La sistematica esclusione dello scrittore cattolico dai grandi mezzi di comunicazione ha inizio, come già accennato in precedenza, con la rappresentazione teatrale della tragedia Processo e morte di Stalin. Si tratta dell’unica occasione in cui Corti si cimenta nel lavoro per il teatro: l’opera riscuote autorevoli apprezzamenti da esperti quali il critico letterario e docente dell’Università Cattolica milanese Mario Apollonio, il drammaturgo Diego Fabbri e Luca Pietromarchi, ambasciatore d’Italia nell’URSS all’epoca di Crusciov.
La messa in scena dell’opera a Roma nel 1962, tuttavia, non rende giustizia alla vigorosa tragicità del testo. Racconta Corti:
“[…] il regista scelto da Diego Fabbri era molto spaventato all’idea delle reazioni dei comunisti, perciò ha evirato la rappresentazione, trasformandola da dramma in lettura scenica. I vari personaggi hanno letto ciascuno la propria parte senza muoversi dal rispettivo leggio: quello non era più teatro, ma lettura drammatizzata. Così l’impatto sullo spettatore è stato molto meno vigoroso di come avrebbe dovuto essere […]”.(3)
L’avversione ideologica fa sì che la già concordata ripresa televisiva della tragedia venga annullata, e anche la diffusione del testo stampato risulta difficoltosa. Nonostante ciò, la rappresentazione crea agitazione nel mondo della cultura e della politica.
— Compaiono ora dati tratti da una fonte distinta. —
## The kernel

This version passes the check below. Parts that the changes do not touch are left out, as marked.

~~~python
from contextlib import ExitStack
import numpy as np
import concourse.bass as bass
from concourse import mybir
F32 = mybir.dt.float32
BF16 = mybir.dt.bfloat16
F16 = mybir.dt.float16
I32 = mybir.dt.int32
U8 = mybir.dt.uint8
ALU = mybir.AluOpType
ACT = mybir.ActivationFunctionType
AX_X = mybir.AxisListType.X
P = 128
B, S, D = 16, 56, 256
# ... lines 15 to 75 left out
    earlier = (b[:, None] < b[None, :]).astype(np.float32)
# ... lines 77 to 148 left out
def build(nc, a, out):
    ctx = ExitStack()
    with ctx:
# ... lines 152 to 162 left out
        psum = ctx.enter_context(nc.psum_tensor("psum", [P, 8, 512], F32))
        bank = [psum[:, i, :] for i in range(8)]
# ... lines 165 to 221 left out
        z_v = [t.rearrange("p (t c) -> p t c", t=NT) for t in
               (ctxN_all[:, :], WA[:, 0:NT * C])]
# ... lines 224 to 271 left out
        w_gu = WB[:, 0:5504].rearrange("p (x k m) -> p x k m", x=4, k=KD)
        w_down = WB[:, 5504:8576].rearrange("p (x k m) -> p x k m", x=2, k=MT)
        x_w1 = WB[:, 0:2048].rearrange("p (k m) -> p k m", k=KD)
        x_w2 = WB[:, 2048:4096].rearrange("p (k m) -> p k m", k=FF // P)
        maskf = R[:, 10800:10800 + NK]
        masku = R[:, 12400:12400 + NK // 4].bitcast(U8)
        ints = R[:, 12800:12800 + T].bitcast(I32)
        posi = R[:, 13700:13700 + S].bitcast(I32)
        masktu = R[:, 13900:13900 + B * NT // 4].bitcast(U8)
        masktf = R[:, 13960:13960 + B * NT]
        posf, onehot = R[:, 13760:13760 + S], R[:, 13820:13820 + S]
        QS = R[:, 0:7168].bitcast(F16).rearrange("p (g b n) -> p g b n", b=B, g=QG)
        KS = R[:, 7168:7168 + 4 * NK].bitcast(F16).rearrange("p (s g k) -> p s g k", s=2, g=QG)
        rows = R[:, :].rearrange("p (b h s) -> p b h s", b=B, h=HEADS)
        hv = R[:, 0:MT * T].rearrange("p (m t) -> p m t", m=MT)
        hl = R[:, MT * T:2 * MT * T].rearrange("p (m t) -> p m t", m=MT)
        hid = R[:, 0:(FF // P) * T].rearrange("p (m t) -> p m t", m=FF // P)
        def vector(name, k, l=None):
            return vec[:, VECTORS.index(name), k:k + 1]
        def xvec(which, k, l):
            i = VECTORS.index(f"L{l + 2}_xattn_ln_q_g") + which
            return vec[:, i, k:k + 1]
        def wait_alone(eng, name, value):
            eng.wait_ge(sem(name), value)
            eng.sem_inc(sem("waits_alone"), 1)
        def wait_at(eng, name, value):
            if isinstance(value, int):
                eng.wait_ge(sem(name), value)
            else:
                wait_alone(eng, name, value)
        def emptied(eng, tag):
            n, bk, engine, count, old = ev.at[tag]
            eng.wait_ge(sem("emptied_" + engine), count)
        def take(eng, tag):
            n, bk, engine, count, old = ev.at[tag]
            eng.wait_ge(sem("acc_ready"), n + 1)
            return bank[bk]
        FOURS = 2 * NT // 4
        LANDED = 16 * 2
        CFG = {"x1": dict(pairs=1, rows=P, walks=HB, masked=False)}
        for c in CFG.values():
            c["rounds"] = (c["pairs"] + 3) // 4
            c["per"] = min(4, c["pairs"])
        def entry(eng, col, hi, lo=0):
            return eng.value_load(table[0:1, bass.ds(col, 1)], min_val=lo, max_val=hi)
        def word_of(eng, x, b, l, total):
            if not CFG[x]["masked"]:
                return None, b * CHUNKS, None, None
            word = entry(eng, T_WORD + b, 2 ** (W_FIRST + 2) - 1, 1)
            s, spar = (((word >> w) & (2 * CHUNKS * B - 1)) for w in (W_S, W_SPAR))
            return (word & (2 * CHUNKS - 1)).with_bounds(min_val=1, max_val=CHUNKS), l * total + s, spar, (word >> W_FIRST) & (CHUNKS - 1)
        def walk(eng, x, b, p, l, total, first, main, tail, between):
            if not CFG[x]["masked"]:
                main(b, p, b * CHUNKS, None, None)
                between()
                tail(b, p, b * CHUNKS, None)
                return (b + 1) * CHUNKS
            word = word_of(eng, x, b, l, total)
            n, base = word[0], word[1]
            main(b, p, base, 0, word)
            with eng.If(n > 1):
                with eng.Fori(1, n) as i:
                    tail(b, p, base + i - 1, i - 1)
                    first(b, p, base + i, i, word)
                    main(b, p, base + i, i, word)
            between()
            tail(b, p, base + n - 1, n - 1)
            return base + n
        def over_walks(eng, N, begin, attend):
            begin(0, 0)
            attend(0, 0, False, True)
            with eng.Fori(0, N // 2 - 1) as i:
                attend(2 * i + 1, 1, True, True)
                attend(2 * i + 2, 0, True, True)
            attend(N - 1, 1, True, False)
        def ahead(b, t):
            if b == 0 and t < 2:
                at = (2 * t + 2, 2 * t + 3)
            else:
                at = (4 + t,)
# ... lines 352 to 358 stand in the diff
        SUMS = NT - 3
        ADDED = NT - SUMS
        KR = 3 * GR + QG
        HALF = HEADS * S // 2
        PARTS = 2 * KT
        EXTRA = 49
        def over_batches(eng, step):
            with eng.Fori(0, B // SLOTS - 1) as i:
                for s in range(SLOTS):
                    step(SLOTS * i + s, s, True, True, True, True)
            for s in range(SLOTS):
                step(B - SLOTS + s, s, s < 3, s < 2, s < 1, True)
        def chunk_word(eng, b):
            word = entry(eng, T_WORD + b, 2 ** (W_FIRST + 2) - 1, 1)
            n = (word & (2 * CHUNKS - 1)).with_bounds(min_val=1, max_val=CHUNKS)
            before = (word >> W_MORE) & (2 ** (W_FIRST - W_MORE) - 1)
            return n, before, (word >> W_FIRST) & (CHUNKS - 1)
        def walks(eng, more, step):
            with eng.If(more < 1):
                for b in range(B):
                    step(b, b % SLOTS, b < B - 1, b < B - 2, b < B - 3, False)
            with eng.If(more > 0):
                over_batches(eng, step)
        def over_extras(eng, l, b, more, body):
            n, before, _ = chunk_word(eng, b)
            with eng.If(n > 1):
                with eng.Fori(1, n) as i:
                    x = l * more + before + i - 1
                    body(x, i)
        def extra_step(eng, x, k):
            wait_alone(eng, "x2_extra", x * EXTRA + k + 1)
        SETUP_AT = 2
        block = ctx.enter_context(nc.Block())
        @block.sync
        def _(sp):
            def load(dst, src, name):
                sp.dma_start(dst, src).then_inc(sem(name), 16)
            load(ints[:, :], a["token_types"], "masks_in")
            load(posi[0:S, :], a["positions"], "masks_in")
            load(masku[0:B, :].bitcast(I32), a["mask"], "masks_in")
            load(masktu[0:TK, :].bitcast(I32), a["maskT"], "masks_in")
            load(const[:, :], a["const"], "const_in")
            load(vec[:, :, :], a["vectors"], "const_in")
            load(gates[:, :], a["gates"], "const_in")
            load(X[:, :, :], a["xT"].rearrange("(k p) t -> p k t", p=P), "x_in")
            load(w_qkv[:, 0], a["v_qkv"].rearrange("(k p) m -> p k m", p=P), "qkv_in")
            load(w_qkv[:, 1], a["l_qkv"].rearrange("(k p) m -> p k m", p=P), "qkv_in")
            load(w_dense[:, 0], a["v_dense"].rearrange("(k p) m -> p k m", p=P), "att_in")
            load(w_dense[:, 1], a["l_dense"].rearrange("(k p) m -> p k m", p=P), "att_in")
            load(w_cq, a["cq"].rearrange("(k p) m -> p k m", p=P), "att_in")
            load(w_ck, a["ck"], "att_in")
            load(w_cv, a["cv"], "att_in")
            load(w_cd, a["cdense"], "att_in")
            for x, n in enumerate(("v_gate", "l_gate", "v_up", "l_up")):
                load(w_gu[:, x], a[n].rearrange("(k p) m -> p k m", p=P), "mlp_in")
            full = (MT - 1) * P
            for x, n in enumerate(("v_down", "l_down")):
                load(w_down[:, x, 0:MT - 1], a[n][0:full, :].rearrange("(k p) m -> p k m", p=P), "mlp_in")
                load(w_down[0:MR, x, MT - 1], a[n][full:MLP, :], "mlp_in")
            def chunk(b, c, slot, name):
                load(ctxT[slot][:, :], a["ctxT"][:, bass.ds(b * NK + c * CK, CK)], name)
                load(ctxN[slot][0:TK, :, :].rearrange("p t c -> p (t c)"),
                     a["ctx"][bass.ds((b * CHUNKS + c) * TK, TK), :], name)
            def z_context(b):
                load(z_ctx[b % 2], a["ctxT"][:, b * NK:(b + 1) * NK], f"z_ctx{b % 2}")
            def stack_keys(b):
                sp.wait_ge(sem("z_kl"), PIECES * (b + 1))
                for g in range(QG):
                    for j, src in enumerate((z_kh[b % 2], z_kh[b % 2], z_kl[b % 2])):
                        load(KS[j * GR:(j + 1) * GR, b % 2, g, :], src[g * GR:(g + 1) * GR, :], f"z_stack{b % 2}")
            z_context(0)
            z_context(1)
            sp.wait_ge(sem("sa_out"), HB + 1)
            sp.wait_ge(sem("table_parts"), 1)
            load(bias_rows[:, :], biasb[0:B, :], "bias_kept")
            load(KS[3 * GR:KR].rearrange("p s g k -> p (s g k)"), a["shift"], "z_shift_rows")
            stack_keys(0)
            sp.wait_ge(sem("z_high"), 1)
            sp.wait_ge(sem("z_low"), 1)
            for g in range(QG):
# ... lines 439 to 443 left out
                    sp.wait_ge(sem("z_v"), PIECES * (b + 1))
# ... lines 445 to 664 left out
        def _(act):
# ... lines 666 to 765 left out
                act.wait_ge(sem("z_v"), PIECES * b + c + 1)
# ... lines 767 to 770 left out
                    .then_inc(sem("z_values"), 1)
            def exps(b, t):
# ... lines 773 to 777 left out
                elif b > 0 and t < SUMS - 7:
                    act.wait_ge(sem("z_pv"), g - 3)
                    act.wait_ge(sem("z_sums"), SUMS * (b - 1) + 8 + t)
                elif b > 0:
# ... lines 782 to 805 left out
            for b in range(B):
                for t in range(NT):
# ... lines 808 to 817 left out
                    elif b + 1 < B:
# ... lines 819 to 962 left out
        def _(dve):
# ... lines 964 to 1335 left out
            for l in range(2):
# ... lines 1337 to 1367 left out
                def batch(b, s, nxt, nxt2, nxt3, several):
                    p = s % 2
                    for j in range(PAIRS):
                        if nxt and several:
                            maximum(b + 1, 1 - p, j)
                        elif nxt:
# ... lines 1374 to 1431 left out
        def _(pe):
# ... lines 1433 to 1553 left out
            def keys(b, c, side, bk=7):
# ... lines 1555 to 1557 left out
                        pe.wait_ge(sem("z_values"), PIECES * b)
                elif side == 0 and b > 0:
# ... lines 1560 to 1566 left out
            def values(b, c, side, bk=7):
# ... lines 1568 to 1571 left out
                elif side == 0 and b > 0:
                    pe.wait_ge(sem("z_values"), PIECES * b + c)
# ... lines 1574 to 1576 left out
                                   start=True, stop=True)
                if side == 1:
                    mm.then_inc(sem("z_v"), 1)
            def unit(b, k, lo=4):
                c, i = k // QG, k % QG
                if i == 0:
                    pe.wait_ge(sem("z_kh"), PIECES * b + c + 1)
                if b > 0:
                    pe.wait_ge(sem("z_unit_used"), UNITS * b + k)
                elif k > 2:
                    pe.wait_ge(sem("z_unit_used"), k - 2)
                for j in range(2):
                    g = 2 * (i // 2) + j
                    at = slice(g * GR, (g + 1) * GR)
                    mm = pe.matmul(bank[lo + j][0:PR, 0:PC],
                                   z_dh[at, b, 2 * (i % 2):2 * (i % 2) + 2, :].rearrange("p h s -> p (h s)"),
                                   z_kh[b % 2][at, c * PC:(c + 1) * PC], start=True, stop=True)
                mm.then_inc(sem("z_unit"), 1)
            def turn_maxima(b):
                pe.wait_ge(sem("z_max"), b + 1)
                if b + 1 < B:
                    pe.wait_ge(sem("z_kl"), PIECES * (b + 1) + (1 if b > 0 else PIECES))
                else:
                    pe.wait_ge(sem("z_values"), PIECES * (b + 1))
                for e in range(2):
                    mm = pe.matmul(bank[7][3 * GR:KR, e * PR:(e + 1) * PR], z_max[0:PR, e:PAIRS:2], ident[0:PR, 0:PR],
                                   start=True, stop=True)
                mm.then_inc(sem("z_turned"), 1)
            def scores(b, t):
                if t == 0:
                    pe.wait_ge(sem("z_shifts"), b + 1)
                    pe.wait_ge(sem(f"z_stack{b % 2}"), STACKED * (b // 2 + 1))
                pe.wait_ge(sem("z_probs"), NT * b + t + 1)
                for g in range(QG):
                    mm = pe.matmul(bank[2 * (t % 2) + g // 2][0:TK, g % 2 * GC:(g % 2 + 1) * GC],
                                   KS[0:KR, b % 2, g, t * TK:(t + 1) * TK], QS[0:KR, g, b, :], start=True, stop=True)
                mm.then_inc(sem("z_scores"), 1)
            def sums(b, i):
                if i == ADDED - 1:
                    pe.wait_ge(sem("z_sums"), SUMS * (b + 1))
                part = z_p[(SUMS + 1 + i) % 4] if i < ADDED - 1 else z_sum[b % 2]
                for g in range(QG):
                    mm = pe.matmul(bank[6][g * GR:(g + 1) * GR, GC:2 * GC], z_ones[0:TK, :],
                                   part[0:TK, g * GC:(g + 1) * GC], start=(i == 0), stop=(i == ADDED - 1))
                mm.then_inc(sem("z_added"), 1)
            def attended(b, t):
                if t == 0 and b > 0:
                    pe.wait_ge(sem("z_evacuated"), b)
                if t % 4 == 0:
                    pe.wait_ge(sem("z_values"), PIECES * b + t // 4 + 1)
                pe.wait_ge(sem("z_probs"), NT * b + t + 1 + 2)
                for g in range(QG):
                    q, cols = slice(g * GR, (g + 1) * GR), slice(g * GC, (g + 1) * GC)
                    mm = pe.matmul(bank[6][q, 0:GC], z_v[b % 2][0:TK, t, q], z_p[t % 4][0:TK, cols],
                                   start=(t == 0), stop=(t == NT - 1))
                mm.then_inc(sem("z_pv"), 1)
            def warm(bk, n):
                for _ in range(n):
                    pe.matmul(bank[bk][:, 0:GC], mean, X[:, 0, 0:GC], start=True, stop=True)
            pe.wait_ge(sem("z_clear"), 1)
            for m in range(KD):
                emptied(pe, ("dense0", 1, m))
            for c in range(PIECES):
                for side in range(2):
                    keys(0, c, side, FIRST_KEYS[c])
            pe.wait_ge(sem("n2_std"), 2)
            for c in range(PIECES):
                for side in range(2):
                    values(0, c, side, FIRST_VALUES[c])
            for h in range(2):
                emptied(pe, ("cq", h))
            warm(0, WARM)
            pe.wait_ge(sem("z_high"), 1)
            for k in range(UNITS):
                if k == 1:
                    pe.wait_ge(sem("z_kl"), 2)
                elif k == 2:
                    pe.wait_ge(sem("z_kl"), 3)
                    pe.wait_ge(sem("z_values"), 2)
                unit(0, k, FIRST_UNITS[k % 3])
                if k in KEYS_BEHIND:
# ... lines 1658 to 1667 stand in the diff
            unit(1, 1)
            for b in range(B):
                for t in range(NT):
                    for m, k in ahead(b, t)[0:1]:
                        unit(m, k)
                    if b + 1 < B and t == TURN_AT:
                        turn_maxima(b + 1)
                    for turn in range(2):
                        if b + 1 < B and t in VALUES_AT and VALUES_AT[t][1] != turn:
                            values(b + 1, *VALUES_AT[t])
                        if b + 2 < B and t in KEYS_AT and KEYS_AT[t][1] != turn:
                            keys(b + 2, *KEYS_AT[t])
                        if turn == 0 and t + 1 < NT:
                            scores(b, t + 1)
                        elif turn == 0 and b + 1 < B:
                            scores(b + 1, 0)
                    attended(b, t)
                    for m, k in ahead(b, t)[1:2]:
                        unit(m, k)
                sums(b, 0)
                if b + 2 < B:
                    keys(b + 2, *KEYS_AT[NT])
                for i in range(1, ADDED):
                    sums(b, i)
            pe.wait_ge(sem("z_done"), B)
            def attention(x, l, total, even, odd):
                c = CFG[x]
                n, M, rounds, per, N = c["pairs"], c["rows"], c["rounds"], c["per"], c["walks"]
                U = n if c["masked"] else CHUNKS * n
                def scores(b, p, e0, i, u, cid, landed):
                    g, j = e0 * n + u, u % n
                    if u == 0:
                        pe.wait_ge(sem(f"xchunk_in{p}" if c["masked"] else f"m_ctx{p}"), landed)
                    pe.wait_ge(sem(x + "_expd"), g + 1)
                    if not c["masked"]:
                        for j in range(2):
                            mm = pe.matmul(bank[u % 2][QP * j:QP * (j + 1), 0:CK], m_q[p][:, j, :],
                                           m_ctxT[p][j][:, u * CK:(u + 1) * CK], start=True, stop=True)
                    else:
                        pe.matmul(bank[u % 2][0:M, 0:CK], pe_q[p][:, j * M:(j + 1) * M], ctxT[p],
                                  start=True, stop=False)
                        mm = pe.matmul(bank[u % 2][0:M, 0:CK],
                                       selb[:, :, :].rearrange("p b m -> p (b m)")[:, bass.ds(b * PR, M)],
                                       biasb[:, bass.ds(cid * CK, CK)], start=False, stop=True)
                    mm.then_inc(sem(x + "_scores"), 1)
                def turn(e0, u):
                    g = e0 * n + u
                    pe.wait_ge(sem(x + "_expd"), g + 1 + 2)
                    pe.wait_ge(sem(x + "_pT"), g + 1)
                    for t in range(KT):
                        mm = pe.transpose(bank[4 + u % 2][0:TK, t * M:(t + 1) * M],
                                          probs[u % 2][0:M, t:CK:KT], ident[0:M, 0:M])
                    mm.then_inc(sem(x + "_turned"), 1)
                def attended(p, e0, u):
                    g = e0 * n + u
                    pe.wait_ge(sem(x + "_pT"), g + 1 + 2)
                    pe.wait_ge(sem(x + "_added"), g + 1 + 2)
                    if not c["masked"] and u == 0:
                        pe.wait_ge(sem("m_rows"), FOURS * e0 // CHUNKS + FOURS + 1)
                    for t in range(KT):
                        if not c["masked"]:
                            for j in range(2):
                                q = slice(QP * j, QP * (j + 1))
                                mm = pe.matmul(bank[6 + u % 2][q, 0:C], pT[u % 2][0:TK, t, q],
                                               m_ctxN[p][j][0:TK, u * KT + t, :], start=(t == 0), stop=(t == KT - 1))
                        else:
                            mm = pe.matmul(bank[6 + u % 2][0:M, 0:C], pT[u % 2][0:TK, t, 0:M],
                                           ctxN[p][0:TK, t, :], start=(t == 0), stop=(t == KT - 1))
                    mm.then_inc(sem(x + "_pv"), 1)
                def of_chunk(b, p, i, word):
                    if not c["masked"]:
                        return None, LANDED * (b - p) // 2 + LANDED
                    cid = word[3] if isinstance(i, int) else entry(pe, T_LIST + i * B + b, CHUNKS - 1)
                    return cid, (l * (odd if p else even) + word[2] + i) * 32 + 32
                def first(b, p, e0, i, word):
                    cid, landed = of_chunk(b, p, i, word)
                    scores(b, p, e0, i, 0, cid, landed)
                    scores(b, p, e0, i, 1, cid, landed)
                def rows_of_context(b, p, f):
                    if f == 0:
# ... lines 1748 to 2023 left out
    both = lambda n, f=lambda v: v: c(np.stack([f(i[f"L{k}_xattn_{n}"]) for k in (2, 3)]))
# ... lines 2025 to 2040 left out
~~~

In particolar modo essa offre all’autore la possibilità di stabilire dei contatti con alcuni esuli dell’Est, i quali si impegnano a tradurre l’opera di Corti e a diffonderla attraverso l’autoeditoria clandestina (4) ; il testo circola così nel samizdat.(5)
Lo scrittore ha ricevuto più di una conferma del fatto che la sua esclusione dal mondo editoriale e audiovisivo fosse dovuta a motivazioni di ordine ideologico. È un fatto che invita a riflettere, fa notare Paola Scaglione, soprattutto perché, anche di recente, alcuni autori dichiaratamente cattolici hanno pubblicato le proprie opere presso case editrici potenti e famose. Corti si spiega così la causa della propria emarginazione:
“Io attacco sistematicamente gli errori della cultura dominante, molti altri non lo fanno: i grandi editori appartengono tutti a quella cultura e, dunque, mi vedono come uno a loro avverso. Poi credo dia fastidio la sistematica costanza con cui le mie pagine segnalano i crimini – i milioni di vittime – prodotti da quella cultura. […] Dato che in Italia tutte le grandi case editrici hanno tendenze pro-marxiste […], un editore importante che mi pubblicasse si tirerebbe addosso la tacita avversione degli altri, sebbene ai loro occhi io sia molto piccolo”. (6)
NOTE
1. Il titolo di questo paragrafo è ripreso dall’articolo “Corti, uno sconosciuto di successo” di Andrea Sciffo, 7 giorni, del 16/11/1999, reperibile all’indirizzo internet www.eugeniocorti.it all’interno della sezione “Recensioni e articoli”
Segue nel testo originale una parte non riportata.